## Task instructions:
State the number of lines with "overwrite" in the listing, leaving out everything else.
——
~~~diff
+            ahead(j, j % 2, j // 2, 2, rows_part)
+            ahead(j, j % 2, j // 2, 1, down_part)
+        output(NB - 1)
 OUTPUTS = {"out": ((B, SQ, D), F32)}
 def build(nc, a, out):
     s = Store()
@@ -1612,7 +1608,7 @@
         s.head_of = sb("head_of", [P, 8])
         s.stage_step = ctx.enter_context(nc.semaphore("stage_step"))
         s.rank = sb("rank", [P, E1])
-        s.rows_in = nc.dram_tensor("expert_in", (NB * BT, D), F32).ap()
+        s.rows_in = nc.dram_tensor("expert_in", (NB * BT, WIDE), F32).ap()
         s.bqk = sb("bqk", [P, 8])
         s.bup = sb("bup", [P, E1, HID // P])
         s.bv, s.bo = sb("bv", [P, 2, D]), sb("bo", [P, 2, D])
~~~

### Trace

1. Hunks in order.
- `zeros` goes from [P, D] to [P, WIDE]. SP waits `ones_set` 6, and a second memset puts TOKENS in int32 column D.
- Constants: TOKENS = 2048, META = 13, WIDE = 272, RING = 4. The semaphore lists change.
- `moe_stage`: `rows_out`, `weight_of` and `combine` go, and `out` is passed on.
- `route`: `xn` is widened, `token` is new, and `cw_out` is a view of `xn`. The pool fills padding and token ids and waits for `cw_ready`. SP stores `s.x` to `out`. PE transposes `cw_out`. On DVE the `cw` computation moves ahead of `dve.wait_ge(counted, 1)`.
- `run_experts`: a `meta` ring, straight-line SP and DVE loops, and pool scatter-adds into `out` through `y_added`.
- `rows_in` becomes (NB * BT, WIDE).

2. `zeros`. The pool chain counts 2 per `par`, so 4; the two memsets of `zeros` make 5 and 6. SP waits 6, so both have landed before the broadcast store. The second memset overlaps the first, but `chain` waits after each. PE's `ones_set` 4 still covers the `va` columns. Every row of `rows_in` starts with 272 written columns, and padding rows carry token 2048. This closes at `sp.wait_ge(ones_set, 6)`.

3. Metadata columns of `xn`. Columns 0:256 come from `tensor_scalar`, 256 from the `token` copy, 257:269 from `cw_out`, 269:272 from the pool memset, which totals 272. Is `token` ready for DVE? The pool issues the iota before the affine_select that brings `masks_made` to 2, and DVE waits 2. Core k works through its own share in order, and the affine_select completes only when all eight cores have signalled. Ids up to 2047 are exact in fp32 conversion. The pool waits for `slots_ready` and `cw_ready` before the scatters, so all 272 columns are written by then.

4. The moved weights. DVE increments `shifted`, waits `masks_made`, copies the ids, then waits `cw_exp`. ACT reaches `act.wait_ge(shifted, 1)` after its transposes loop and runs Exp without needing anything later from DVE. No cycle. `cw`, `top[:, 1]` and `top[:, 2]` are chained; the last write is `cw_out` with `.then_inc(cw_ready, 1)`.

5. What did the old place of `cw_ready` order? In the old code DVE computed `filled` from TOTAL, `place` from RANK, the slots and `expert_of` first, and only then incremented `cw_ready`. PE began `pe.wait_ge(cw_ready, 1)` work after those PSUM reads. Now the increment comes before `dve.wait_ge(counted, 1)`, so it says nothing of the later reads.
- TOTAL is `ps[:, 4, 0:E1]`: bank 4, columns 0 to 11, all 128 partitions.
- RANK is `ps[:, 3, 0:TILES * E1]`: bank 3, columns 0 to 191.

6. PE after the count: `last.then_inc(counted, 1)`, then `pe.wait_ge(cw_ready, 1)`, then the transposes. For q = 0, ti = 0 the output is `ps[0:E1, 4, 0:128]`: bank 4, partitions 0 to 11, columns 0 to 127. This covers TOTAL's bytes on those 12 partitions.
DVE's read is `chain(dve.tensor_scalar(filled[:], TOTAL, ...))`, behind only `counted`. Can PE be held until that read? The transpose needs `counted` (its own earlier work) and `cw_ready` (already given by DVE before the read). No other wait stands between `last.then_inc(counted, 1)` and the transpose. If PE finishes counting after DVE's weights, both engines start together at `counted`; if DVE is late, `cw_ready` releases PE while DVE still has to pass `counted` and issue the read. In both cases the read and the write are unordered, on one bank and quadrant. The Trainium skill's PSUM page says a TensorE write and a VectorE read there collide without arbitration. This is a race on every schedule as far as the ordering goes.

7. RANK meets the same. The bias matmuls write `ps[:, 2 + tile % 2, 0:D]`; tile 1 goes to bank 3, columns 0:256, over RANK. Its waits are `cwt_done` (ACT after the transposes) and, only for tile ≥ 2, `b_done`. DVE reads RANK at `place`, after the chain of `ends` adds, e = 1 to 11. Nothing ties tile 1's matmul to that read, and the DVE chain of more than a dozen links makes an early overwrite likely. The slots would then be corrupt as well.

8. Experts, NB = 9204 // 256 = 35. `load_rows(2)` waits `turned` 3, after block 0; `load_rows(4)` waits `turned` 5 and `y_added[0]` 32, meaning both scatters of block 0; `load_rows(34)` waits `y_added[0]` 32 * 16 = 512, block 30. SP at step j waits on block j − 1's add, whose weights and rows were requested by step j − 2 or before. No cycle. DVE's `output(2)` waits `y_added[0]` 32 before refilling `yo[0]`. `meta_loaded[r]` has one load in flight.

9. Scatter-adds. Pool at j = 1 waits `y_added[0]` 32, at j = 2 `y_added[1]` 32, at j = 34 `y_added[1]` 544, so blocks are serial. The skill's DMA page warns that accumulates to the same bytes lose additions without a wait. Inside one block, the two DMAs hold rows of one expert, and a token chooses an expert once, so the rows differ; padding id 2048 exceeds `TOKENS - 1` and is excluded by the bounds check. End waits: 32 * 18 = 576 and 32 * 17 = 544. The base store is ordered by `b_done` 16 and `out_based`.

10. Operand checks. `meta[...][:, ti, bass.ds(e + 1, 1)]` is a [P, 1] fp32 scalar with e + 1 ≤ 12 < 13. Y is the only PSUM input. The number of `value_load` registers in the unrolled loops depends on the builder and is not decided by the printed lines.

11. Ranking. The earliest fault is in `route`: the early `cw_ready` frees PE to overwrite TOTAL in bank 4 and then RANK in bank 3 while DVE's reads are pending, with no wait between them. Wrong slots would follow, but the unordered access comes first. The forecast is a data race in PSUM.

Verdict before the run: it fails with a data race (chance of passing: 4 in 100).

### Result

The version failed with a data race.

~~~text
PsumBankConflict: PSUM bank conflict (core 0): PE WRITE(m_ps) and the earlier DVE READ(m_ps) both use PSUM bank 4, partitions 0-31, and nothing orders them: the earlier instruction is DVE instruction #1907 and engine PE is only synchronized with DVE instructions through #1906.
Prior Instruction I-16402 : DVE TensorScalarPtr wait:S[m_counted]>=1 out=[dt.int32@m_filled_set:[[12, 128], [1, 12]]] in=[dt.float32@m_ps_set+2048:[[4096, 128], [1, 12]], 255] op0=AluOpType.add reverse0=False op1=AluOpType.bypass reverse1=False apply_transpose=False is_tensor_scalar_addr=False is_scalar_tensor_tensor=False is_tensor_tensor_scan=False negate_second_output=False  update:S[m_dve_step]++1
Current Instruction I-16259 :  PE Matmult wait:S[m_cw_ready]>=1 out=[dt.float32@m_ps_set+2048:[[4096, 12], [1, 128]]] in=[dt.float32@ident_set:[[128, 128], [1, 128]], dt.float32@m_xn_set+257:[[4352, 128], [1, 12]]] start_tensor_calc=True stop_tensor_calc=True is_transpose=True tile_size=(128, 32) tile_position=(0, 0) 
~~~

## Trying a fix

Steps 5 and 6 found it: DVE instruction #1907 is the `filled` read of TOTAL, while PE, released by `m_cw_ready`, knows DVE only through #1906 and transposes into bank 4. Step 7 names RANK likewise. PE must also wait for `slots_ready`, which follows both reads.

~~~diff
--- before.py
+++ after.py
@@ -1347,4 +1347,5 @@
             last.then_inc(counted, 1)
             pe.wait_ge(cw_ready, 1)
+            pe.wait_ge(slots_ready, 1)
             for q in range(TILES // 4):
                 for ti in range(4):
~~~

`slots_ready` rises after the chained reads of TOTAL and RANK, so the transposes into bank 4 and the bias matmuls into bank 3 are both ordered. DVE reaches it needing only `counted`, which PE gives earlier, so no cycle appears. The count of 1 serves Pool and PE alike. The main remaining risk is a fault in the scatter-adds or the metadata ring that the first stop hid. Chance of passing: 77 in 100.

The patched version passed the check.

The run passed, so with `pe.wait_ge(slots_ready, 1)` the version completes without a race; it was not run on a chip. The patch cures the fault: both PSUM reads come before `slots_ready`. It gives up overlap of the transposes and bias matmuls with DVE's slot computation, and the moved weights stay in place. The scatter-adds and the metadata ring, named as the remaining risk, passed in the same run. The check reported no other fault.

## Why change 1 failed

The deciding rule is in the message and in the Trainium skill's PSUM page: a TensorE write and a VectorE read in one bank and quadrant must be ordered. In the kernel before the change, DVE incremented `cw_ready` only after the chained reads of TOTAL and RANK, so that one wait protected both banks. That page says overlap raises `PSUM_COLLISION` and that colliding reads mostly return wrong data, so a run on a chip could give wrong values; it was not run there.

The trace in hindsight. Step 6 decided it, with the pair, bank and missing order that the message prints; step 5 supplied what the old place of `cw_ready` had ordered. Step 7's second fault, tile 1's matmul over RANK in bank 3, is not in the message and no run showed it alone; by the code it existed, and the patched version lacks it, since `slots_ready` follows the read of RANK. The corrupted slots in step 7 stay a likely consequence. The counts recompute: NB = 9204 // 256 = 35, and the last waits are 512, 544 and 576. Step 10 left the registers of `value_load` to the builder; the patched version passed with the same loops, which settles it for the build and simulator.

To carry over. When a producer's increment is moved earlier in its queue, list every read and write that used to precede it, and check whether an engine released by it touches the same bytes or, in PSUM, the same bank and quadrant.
——
## Result:
2